ECLI:NL:GHARL:2021:4510

Gerechtshof Arnhem-Leeuwarden

Datum uitspraak
11 mei 2021
Publicatiedatum
11 mei 2021
Zaaknummer
19/01517
Instantie
Gerechtshof Arnhem-Leeuwarden
Type
Uitspraak
Rechtsgebied
Bestuursrecht; Belastingrecht
Procedures
  • Hoger beroep
Vindplaatsen
  • Rechtspraak.nl
AI samenvatting door LexboostAutomatisch gegenereerd

Hoger beroep inzake leges voor omgevingsvergunning en bouwkosten

In deze zaak gaat het om een hoger beroep van belanghebbende tegen de uitspraak van de rechtbank Gelderland over de leges die in rekening zijn gebracht voor een omgevingsvergunning. De heffingsambtenaar van de gemeente Wageningen had leges opgelegd ter hoogte van € 7.389,25, gebaseerd op een raming van de bouwkosten van € 217.000. Belanghebbende betwistte deze hoogte en stelde dat de bouwkosten € 190.173,83 zouden moeten zijn. De rechtbank verklaarde het beroep ongegrond, waarna belanghebbende in hoger beroep ging. Tijdens de zitting op 7 april 2021 werd belanghebbende bijgestaan door haar echtgenoot en de heffingsambtenaar diende een verweerschrift in. Het Hof oordeelde dat de heffingsambtenaar niet voldoende had onderbouwd dat de geraamde bouwkosten correct waren en dat belanghebbende met haar berekeningen aannemelijk had gemaakt dat de bouwkosten lager waren. Het Hof concludeerde dat de leges moesten worden vastgesteld op € 6.664,25, en verklaarde het hoger beroep gegrond.
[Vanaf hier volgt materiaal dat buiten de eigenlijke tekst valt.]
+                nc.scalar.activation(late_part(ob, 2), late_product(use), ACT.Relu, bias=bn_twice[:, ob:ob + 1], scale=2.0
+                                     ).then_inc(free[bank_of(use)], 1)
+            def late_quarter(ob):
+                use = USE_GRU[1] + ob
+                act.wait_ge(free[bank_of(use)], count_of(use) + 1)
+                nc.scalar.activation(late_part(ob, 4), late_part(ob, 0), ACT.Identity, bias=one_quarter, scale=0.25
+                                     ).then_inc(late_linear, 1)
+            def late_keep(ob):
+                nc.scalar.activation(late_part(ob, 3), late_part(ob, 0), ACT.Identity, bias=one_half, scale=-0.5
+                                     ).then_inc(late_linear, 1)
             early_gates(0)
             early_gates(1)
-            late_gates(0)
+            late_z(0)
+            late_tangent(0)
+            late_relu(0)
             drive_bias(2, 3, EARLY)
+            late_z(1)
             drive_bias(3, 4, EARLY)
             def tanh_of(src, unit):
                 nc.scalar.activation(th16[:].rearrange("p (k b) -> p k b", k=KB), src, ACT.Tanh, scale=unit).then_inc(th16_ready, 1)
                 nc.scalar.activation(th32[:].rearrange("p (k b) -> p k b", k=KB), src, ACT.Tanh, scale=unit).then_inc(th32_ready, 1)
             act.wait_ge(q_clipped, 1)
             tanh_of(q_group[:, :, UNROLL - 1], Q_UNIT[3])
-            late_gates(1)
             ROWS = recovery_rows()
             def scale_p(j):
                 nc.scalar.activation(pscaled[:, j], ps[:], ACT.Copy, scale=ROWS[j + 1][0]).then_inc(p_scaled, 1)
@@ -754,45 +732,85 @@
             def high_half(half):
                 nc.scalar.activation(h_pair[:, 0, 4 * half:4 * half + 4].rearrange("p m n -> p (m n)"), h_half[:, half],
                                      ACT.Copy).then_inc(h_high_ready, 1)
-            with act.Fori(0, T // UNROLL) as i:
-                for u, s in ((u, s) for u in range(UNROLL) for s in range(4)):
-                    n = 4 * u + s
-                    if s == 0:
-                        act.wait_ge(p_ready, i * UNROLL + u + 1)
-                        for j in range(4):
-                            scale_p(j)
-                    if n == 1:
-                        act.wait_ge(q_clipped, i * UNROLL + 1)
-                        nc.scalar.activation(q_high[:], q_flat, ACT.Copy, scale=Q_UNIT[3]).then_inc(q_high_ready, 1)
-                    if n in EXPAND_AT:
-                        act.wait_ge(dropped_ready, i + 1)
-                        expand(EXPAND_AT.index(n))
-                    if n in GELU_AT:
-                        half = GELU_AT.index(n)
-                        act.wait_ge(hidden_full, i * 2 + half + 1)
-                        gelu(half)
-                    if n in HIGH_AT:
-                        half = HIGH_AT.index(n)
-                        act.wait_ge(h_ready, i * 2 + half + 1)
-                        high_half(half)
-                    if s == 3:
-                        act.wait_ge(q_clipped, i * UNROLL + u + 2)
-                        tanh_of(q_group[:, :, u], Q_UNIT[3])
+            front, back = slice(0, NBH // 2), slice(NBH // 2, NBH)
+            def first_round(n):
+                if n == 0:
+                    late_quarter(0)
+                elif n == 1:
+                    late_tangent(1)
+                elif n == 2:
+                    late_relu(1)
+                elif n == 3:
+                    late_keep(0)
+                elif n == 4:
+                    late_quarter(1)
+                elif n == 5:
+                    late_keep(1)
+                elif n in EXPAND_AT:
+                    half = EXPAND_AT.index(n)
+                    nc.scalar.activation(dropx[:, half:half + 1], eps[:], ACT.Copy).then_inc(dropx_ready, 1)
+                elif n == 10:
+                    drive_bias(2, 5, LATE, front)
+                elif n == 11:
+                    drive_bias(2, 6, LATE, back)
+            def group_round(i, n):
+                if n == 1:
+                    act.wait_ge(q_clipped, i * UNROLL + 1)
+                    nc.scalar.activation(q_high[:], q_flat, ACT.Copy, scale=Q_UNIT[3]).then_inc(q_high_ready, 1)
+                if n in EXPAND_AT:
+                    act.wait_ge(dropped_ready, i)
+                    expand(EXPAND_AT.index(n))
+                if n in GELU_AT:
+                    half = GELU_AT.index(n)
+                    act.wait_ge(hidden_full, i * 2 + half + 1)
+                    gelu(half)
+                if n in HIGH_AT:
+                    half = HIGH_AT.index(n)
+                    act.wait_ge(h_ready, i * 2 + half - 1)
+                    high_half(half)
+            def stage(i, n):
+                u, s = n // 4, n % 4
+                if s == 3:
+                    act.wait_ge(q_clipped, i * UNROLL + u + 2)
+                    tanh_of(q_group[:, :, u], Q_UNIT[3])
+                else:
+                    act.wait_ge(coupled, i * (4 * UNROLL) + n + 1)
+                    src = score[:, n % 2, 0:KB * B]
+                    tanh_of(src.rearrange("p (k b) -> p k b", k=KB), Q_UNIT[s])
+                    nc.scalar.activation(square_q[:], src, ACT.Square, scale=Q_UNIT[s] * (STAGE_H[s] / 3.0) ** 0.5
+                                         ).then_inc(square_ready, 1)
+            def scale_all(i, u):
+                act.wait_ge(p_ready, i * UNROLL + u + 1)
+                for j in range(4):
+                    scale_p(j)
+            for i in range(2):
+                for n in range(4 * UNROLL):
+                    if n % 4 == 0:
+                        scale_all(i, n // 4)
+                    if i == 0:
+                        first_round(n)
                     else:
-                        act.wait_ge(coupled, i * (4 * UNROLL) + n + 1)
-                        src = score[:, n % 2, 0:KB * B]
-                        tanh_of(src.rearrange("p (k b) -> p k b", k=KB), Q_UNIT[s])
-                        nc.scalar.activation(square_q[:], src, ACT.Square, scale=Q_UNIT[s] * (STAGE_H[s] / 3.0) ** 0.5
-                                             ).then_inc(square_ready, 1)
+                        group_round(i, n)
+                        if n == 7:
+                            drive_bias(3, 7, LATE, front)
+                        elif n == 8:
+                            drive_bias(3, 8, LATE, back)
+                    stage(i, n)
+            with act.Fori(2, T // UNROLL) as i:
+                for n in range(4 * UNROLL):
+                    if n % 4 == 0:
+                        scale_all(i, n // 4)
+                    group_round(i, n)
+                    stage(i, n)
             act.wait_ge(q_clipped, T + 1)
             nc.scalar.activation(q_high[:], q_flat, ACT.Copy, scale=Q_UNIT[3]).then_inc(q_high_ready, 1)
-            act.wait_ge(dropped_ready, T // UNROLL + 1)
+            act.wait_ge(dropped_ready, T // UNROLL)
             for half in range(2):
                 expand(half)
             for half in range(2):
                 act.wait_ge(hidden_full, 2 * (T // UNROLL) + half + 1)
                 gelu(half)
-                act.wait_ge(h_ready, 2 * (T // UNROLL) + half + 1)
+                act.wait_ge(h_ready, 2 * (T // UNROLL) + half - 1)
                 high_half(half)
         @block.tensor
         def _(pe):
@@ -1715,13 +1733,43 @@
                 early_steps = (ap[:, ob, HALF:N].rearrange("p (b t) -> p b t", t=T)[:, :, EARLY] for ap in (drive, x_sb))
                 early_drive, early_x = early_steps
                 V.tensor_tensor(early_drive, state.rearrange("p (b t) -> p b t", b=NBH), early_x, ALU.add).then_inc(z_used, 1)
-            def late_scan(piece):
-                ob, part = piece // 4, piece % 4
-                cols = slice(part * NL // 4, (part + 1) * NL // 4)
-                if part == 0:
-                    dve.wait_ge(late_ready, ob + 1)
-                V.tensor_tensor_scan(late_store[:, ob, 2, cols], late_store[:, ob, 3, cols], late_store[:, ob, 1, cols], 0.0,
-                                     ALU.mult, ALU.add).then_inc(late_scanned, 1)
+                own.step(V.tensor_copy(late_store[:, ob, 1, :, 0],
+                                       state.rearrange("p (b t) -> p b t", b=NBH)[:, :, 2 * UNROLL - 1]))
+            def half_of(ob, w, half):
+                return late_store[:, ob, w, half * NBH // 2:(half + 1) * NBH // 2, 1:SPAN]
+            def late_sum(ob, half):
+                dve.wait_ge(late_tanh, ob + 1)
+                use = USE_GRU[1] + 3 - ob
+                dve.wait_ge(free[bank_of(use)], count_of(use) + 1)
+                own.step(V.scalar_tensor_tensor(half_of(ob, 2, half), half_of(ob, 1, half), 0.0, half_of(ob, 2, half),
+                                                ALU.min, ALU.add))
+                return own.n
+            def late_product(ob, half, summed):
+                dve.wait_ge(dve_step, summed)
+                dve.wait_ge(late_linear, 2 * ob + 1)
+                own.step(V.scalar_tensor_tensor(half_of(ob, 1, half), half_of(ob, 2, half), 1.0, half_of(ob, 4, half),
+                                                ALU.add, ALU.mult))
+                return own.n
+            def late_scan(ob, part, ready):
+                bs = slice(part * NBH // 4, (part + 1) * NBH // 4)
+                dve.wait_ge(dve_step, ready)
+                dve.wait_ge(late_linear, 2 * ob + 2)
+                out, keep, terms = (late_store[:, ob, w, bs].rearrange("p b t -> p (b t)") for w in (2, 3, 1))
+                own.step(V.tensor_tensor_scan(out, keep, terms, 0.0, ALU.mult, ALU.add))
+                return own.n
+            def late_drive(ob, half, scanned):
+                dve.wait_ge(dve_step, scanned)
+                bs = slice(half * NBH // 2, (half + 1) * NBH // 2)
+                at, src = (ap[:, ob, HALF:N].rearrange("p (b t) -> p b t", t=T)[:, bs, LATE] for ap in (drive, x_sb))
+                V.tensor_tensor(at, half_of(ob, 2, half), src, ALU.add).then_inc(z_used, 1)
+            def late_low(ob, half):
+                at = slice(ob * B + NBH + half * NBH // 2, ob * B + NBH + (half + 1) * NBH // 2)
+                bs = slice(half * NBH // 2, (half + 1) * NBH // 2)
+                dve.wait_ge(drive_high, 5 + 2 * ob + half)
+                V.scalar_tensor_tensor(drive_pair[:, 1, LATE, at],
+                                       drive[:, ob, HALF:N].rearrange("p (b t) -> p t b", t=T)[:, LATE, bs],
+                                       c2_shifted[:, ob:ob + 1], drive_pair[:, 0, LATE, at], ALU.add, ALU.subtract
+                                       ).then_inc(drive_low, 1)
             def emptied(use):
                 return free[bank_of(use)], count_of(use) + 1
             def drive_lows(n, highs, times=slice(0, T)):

De heffingsambtenaar werd veroordeeld tot vergoeding van het griffierecht en de proceskosten van belanghebbende.

Uitspraak

GERECHTSHOF ARNHEM - LEEUWARDEN

locatie Arnhem
nummer 19/01517
uitspraakdatum: 11 mei 2021
Uitspraak van de derde meervoudige belastingkamer
op het hoger beroep van
[X]te
[Z](hierna: belanghebbende)
tegen de uitspraak van de rechtbank Gelderland van 14 oktober 2019, nummer AWB 19/1606, in het geding tussen belanghebbende en
de
heffingsambtenaar van de gemeente Wageningen(hierna: de heffingsambtenaar)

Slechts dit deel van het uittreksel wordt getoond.